Table of contents
0 needs
Given multiple time periods, each time period is divided into start time and end time, and multiple overlapping time periods are merged into one interval
--数据:id、开始时间、结束时间
1 12 15
2 57 58
3 29 32
4 30 31
5 17 19
6 44 44
7 56 57
8 16 18
The combined result is as follows;
--结果
flag start_time end_time
1 12 15
2 16 19
3 29 32
4 44 44
5 56 58
1 Data preparation
create table test02 as
select 1 as id, 12 as start_time, 15 as end_time
union all
select 2 as id, 57 as start_time, 58 as end_time
union all
select 3 as id, 29 as start_time, 32 as end_time
union all
select 4 as id, 30 as start_time, 31 as end_time
union all
select 5 as id, 17 as start_time, 19 as end_time
union all
select 6 as id, 44 as start_time, 44 as end_time
union all
select 7 as id, 56 as start_time, 57 as end_time
union all
select 8 as id, 16 as start_time, 18 as end_time
2 Data analysis
Problem-solving points: How to judge which intervals are to be merged?
In fact, from another perspective, which intervals are intersected and which are repeated?
Judgment idea: If the start time and end time are sorted, and the start time of the current row is less than or equal to the end time of the previous row, then the dates overlap and duplicate data exists.

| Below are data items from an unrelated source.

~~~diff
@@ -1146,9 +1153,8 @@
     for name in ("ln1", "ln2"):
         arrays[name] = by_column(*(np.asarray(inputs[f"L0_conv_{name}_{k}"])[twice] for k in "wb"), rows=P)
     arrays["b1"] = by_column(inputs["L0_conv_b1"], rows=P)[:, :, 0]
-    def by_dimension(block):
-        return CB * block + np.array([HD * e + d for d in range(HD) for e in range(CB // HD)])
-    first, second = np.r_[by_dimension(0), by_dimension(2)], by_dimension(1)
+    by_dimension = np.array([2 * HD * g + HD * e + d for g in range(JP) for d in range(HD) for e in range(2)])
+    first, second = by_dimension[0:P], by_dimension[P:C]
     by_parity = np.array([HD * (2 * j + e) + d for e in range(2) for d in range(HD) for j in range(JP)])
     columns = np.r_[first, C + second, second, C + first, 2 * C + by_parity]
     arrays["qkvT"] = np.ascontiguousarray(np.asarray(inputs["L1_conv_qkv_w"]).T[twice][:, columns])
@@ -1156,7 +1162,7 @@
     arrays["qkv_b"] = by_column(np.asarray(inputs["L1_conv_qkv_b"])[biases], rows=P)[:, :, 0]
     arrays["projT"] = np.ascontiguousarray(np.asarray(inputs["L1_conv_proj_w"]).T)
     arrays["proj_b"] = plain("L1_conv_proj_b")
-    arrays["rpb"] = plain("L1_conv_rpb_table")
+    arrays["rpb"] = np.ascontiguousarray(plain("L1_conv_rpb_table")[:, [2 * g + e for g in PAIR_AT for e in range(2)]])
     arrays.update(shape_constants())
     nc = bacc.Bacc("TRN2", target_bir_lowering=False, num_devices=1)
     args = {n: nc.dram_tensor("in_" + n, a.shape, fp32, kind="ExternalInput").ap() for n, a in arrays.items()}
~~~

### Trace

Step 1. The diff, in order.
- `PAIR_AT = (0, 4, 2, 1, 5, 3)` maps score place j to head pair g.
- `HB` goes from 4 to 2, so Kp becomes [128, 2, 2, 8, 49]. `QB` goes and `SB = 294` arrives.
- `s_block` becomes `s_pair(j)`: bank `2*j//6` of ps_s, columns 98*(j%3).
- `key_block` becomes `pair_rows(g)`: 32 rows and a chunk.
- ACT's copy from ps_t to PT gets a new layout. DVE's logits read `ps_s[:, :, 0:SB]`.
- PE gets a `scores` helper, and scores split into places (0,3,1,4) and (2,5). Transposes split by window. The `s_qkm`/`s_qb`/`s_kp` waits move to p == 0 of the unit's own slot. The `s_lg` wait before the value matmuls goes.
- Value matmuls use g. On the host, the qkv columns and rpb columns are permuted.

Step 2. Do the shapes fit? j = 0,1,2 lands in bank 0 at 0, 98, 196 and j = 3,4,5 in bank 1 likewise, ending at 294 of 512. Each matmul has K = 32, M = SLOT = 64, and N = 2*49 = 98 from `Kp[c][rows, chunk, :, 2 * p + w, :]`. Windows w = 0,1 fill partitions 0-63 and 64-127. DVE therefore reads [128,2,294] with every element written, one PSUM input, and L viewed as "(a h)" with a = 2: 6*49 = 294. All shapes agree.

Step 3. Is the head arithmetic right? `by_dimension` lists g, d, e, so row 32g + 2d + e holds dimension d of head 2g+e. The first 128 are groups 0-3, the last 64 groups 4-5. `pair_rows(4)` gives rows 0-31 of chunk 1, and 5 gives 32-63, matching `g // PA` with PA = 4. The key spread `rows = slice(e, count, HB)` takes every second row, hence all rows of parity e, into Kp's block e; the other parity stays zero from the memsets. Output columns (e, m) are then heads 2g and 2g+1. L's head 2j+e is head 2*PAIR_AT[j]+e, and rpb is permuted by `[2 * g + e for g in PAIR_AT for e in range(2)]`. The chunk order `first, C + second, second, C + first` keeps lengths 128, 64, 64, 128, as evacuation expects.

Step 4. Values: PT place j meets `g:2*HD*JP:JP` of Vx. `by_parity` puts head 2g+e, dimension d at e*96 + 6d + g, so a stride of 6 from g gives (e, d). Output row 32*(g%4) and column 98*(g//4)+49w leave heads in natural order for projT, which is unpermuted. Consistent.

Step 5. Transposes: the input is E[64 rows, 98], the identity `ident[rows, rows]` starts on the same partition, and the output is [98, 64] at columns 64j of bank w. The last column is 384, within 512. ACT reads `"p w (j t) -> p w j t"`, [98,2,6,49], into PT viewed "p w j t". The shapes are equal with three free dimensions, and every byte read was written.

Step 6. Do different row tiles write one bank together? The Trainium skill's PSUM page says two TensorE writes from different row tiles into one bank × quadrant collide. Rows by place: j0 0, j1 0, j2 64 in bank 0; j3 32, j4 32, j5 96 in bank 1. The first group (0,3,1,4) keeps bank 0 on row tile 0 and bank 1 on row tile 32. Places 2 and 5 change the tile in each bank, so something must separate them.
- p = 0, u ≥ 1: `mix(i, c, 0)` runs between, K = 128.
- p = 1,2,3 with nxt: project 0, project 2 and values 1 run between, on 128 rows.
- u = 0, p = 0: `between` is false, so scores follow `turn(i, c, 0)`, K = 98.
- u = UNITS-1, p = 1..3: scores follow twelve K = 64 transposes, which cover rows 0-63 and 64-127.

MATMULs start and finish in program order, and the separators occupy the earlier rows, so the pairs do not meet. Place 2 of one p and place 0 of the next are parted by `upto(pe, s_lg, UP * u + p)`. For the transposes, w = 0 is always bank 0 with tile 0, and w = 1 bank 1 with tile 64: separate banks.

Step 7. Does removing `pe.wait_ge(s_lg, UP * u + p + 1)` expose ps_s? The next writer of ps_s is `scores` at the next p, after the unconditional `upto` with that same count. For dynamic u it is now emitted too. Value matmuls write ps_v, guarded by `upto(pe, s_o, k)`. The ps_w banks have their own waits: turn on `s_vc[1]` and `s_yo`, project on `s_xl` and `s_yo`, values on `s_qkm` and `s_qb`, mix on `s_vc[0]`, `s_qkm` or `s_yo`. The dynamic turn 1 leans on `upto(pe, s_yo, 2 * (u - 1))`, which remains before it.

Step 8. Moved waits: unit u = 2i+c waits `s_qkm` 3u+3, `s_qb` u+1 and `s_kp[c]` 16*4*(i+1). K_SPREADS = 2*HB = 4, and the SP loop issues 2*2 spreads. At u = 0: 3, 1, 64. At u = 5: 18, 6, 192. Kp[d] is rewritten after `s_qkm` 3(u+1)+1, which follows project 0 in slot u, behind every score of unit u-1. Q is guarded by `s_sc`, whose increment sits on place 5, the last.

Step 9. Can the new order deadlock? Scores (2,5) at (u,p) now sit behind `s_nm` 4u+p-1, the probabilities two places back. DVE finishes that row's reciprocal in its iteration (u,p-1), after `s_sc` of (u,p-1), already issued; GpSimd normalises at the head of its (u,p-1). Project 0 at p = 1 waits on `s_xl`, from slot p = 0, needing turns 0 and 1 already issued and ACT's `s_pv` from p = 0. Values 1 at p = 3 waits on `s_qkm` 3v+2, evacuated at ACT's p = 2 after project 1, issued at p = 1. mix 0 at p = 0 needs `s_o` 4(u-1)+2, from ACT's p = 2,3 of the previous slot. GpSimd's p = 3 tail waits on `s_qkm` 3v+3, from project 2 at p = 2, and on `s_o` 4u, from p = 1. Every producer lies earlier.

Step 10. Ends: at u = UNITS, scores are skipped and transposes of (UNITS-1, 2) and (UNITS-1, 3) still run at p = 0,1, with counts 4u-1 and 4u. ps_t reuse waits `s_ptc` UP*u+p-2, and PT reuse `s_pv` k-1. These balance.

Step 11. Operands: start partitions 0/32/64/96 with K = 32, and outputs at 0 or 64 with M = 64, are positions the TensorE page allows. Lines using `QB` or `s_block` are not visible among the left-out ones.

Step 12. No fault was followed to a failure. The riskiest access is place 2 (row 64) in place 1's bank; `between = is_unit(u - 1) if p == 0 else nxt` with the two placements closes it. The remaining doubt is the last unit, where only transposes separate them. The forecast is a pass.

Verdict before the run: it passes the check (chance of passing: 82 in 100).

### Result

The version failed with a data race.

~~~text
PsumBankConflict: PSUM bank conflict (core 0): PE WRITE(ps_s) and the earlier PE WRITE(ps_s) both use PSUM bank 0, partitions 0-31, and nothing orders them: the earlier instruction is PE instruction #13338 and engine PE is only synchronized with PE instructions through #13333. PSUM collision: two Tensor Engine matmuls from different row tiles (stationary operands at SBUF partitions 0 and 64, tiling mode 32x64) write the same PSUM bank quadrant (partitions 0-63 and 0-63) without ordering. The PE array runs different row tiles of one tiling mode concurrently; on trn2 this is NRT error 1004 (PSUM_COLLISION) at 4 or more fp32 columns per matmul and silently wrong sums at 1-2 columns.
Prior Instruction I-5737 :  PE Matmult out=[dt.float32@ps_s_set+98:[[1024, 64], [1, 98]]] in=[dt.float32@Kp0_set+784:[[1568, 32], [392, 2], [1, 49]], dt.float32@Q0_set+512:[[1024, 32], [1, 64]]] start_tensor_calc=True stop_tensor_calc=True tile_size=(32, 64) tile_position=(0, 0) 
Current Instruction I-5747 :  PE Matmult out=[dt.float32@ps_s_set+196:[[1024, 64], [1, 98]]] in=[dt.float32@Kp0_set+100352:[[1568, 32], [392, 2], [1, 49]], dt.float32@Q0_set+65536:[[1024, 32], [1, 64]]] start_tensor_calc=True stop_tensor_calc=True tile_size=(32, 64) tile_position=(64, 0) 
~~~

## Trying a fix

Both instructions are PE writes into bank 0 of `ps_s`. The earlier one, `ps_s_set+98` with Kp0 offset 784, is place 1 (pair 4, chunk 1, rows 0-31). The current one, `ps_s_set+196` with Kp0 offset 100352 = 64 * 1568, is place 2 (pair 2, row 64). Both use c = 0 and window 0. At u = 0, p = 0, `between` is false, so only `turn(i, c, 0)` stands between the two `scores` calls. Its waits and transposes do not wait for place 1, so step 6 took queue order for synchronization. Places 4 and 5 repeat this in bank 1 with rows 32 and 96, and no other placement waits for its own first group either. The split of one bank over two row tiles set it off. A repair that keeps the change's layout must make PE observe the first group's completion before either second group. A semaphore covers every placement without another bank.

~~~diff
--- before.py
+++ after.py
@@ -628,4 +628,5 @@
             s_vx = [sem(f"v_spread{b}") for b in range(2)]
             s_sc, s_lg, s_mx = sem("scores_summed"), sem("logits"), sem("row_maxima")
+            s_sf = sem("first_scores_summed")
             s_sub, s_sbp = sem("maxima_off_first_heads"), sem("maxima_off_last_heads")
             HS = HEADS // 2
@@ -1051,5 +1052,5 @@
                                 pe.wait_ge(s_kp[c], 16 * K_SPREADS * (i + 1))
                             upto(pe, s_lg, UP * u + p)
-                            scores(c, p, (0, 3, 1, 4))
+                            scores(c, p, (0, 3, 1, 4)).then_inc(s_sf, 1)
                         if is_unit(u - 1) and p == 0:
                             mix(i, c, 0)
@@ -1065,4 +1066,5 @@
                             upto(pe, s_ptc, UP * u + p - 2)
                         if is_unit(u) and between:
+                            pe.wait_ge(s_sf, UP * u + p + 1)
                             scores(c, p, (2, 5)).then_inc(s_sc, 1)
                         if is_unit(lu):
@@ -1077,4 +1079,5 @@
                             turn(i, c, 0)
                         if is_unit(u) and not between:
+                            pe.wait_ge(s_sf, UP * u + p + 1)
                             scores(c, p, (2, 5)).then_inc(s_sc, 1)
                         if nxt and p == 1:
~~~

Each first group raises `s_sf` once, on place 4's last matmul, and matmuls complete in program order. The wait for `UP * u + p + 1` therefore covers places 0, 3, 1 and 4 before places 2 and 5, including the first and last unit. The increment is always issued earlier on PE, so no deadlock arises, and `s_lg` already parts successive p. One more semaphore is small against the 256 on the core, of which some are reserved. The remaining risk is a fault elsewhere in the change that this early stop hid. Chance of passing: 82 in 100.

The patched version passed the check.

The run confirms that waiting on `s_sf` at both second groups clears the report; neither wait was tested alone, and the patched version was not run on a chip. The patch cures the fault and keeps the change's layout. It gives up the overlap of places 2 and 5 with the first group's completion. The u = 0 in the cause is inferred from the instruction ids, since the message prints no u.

According to this condition, we can set a breakpoint, and then use the classic idea of sum() over() to obtain the group id, and the problem will be solved.
Step 1: Sort in descending order according to the start time and end time, and get the end time of the previous row for comparison
select id,
start_time,
end_time,
lag(end_time, 1, end_time) over (order by start_time asc, end_time asc) as lga_end_time
from test02
Step 2: Judging according to lag_end_time, when the start_time of the current row <= lag_end_time, set the mark value to 0, otherwise it is 1 (the classic grouping idea after changing conditions, here must be set to 0 when the conditions are met, and not satisfied Set to 1 when condition)
select id
, start_time
, end_time
, case when start_time <= lga_end_time then 0 else 1 end as flg --条件成立的时候为0,不成立的时候为1
from (select id,
start_time,
end_time,
lag(end_time, 1, end_time) over (order by start_time asc, end_time asc) as lga_end_time
from test02
Step 3: Obtain the group id according to the method of sum() over()
select id
, start_time
, end_time
, sum(flg) over (order by start_time, end_time ) as grp_id
from (select id
, start_time
, end_time
, case when start_time <= lga_end_time then 0 else 1 end as flg --条件成立的时候为0,不成立的时候为1
from (select id,
start_time,
end_time,
lag(end_time, 1, end_time) over (order by start_time asc, end_time asc) as lga_end_time
from test02
) t
) t
Step 4: Obtain the minimum and maximum values in the group, the minimum value is the starting point, the maximum value is the end point, and the group id is the id
The final SQL is as follows:
select grp_id + 1 as id
, min(start_time) as start_time
, max(end_time) as end_time
from (
select id
, start_time
, end_time
, sum(flg) over (order by start_time, end_time ) as grp_id
from (select id
, start_time
, end_time
, case when start_time <= lga_end_time then 0 else 1 end as flg --条件成立的时候为0,不成立的时候为1
from (select id,
start_time,
end_time,
lag(end_time, 1, end_time) over (order by start_time asc, end_time asc) as lga_end_time
from test02
) t
) t
) t
group by grp_id
2 Summary
This question is about interval merging. The problem is quite classic. The core idea of judgment is to construct the condition:
The start time of the current row <= the end time of the previous row (sorted in descending order by start time and end time).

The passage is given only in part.